第138話 通過する影

 つい最近なんですが、息子のアパートに行く用事がありまして、彼の部屋に上がったんですよね。

 私、ちょっと気になる事があったんです。

 以前、ここでもお話を紹介させてもらったんですが、彼が赤いパーカーを着たニキの幽霊を見た場所をちゃんと確認したかったんです。

 見たからどうなるって訳じゃないんですけどね。よく言う霊道があるとかないとかは、私が見ても分かりませんですし。せいぜい、嫌な感じがするとか、どおおおんと気が重くなる程度なので。

 内見時には私も見ているので、そんな感じは無かったですから、間違いなく彼の体質のなせる技なのでしょう。

 霊媒体質というか、引き寄せタイプというか。

「ニキはどの辺に立ってたの? 」

「ここだよ」

 息子が示したのは、寝室のど真ん中でした。寝室と居間の間には襖があるんですが、彼はそれを開けっぱなしにしていて目撃したそうです。

 でも、寝室を見たとて変な感じは無し。

「あれからも出るの? 」

「出ないよ。あれ一回だけ」

「そう・・・」

 じゃあ、ただ単に通りすがりの霊ちゃんて感じなのか。

「でもねえ、最近、黒い影が通り過ぎるんだよね。あれは嫌だな」

 息子が困った表情で和室の方を見ました。

「それって、ヤバい奴じゃないのか!? 何回も通るの? 」

「うん。でも嫌な感じはしないし、何も悪さはしてこないから」

 悪さしないとはいえ・・・。確かに、金縛りとかも無いようですから、ただただ通過しているだけなのか。

「まだ白い珠位ならな。最近、俺の部屋でもたまに何か飛んでるけど、まあ、嫌な感じはしないから」

「白い珠も飛ぶねえ。前に居間で飛んでた」

 笑みを浮かべる息子に呆れたと言うかなんというか・・・他の方が聴いたらなんて思うのか。

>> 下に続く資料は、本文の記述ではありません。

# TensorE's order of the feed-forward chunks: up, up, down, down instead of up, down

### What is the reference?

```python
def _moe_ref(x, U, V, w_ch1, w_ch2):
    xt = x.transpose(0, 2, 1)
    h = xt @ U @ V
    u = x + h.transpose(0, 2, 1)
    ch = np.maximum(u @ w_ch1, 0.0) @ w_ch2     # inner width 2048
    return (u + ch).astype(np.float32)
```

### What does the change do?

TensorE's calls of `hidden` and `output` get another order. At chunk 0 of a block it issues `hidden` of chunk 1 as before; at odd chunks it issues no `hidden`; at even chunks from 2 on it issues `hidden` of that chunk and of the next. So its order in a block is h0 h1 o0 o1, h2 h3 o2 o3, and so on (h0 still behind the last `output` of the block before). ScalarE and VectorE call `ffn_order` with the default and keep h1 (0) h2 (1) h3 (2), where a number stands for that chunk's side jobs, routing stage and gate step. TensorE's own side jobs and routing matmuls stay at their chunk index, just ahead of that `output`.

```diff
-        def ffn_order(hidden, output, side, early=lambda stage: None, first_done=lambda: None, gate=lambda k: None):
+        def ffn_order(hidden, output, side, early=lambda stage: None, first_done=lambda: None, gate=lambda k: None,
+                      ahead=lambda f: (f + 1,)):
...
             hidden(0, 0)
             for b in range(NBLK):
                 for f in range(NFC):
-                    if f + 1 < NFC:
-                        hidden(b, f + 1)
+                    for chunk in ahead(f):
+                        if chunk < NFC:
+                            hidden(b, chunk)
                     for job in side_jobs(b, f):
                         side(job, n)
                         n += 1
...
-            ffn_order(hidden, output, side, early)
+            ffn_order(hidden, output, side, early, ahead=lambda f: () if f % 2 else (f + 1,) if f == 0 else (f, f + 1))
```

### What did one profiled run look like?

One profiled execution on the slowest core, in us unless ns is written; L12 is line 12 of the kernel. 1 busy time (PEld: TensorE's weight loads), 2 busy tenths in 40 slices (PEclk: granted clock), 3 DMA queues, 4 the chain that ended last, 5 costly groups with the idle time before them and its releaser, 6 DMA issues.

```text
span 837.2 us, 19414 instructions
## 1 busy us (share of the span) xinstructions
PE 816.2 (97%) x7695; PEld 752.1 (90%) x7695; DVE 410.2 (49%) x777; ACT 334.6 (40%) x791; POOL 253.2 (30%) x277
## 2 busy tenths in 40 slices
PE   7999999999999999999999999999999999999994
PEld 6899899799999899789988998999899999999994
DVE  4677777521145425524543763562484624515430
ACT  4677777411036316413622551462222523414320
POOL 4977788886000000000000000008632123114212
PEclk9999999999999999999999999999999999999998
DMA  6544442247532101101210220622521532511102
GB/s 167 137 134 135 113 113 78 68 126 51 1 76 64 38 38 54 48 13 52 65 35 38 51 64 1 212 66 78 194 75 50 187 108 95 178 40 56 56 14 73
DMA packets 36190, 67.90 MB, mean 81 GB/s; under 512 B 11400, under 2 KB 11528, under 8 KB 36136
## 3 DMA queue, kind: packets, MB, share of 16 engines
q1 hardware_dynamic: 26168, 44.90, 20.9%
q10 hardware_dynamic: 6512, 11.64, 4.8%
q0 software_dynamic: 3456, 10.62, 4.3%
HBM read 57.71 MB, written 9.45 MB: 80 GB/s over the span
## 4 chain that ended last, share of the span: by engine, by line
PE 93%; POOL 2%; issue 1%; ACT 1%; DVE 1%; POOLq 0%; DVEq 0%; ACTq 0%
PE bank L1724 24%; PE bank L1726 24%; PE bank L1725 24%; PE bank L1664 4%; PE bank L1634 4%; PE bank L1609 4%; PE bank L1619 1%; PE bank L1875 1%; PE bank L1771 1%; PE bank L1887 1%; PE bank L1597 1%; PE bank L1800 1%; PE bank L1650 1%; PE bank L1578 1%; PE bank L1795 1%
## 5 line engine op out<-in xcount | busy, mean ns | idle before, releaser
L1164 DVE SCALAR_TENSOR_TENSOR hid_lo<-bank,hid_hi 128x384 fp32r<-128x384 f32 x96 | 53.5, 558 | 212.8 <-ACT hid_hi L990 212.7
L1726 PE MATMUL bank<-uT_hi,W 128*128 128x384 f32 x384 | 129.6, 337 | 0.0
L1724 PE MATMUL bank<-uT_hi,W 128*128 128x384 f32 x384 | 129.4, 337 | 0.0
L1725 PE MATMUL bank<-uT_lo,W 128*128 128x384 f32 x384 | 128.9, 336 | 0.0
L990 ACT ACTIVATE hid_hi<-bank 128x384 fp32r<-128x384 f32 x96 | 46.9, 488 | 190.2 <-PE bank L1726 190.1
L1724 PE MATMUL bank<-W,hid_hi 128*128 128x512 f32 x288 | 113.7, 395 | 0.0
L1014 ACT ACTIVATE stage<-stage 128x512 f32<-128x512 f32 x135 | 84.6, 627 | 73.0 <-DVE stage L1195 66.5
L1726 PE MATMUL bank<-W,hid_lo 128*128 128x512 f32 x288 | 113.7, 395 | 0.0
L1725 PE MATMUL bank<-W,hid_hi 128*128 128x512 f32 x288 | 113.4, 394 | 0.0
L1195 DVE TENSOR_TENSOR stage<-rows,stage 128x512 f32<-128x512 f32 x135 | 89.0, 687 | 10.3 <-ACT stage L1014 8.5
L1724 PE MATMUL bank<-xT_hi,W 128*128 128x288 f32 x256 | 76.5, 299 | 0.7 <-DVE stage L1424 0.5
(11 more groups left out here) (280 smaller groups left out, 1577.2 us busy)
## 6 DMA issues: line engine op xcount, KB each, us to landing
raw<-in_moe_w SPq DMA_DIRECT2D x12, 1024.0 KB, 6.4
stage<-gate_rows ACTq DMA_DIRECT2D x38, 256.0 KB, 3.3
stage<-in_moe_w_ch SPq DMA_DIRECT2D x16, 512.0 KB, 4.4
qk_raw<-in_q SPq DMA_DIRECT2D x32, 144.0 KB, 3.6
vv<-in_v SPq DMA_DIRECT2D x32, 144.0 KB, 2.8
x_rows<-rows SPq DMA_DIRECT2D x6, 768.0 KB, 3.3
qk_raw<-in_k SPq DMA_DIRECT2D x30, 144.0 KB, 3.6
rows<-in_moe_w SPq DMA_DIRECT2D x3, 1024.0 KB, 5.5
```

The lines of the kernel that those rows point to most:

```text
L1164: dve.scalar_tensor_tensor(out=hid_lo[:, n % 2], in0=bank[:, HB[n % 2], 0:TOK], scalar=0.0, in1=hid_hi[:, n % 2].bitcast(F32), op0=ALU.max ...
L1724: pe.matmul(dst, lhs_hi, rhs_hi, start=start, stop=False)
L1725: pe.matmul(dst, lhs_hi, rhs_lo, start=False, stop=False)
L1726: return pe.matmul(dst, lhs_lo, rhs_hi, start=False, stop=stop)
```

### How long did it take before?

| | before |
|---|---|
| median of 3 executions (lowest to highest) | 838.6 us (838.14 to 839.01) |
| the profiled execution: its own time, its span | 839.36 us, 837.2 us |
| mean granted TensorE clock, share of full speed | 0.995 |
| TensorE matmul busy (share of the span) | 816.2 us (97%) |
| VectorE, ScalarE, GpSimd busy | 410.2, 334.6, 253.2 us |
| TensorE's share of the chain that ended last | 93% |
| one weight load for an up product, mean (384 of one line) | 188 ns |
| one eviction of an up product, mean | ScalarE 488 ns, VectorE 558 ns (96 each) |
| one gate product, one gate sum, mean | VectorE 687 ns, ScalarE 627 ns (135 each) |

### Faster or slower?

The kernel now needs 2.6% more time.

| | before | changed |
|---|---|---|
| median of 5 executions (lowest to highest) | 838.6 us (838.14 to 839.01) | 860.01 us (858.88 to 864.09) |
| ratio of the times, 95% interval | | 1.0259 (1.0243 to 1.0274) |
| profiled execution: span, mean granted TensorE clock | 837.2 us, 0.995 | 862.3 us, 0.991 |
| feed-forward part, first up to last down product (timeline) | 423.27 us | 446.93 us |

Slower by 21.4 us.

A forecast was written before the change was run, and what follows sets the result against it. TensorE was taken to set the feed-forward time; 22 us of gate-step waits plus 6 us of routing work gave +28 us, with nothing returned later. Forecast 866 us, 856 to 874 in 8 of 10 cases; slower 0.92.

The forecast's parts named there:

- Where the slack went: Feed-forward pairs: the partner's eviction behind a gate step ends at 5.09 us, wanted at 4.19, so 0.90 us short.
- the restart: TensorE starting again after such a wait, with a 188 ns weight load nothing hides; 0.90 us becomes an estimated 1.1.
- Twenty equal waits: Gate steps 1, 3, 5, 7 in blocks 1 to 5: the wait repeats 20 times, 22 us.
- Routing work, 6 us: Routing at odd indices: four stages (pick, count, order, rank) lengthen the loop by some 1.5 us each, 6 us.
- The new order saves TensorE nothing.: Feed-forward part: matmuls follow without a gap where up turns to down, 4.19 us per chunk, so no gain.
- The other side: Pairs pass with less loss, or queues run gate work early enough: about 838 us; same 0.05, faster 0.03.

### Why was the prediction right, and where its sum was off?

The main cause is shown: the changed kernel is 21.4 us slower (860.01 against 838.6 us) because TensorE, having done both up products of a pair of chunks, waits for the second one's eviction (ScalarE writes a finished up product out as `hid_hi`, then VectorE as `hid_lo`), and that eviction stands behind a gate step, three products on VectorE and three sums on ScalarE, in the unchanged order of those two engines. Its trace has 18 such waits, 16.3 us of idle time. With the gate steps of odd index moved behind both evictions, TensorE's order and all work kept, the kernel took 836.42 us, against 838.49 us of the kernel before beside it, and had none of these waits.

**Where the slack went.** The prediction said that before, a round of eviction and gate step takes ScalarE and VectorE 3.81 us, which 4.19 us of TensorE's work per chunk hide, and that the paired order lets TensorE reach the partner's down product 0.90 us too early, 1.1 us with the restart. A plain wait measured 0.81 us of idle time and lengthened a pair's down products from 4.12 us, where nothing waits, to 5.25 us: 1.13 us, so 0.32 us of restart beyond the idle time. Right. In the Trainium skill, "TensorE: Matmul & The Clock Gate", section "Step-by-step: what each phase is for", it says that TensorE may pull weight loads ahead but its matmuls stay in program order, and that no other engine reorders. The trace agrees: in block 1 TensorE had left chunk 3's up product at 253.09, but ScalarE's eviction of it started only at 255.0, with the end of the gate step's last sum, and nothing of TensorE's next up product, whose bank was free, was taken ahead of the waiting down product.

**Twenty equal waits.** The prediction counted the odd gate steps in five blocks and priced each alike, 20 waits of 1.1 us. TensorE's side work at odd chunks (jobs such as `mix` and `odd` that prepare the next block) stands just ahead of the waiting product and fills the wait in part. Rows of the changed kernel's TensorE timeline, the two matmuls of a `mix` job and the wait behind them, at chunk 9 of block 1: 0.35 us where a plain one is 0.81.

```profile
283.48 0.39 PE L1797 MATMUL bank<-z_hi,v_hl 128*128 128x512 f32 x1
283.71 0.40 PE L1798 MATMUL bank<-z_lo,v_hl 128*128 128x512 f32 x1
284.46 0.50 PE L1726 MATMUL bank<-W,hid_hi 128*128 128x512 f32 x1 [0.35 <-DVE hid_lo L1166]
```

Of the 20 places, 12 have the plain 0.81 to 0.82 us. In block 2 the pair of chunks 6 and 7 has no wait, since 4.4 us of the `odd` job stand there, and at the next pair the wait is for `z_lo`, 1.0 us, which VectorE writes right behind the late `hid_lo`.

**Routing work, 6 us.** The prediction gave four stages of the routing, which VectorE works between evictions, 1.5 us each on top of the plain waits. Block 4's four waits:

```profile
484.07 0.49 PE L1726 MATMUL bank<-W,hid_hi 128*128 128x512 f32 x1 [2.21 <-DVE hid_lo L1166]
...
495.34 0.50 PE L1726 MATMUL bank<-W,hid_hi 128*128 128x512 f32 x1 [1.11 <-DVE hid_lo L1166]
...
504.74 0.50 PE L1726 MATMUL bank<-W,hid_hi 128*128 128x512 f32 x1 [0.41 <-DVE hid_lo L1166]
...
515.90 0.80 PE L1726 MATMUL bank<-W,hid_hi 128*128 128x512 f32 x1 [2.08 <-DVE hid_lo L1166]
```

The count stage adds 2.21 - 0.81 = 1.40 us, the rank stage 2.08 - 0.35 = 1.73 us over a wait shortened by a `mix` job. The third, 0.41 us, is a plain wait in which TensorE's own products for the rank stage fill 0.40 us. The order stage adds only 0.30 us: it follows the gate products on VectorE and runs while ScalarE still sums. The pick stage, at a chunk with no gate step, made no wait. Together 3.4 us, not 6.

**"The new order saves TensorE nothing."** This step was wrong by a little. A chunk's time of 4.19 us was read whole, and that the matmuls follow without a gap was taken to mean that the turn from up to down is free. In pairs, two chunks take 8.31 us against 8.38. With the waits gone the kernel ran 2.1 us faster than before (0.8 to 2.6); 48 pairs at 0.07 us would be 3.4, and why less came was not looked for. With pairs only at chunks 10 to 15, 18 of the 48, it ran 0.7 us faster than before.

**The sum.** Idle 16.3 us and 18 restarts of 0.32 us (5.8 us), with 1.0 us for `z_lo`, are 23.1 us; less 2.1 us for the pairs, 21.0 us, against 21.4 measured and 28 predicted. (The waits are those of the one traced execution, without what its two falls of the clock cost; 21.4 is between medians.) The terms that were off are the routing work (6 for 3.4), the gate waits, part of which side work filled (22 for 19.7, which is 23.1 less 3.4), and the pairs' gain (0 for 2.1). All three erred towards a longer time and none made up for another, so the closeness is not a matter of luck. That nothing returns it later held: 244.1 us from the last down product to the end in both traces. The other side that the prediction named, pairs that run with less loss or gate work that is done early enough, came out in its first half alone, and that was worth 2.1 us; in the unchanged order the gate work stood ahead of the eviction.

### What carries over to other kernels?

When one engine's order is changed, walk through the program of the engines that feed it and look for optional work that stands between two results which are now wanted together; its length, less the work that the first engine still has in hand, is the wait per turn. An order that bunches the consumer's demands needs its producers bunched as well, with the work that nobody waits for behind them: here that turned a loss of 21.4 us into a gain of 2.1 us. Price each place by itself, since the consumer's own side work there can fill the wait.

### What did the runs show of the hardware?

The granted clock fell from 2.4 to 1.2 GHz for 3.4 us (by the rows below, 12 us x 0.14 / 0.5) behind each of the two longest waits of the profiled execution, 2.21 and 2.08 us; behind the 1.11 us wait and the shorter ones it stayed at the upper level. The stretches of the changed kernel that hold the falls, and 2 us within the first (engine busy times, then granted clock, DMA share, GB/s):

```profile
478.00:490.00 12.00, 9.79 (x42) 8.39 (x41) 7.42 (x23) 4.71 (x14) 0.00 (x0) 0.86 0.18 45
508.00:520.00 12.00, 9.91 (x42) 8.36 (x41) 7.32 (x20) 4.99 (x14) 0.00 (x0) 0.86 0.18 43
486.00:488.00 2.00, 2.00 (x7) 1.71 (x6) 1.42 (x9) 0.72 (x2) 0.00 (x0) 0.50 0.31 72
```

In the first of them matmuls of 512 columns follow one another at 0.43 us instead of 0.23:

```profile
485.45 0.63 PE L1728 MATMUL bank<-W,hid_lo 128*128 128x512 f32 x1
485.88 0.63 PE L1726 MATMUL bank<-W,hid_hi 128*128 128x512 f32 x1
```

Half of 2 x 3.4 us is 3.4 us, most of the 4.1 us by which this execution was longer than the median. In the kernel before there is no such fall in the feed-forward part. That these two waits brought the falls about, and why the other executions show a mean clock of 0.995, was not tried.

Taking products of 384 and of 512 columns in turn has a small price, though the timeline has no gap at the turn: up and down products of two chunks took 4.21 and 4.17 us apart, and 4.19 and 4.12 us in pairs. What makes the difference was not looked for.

 普通なら不思議な出来事でも、彼にとっては日常茶飯事のようです

 でもね、おまえも一緒だわと言われそうな気もせんでもないです。

「この話、まだ聞いてなかったぞ。どうして教えてくれなかったの? 」

「いやあ、エピソードに乏しくてさ。文章にするにはどうかと思って」

 さらっと言ってのける彼。

 いや、十分です。これだけ具だくさんなら、十分文字に起こす価値がある。

 また何かあったら呼んでくれと言い残し、私は彼のアパートを後にしました。

 実際呼ばれても、私には何も出来ないんですが・・・。

 せいぜい、話のネタを聞かせてもらった御礼に飯を奢る位です。

 また時間が合えば、彼にパワースポット巡りに同行してもらおうかと企んでいます。

 我々二人が揃うと何かと不思議な事が起きるので、それを期待して。

 こんなこと言っちゃあ、ばちが当たりそうですけど。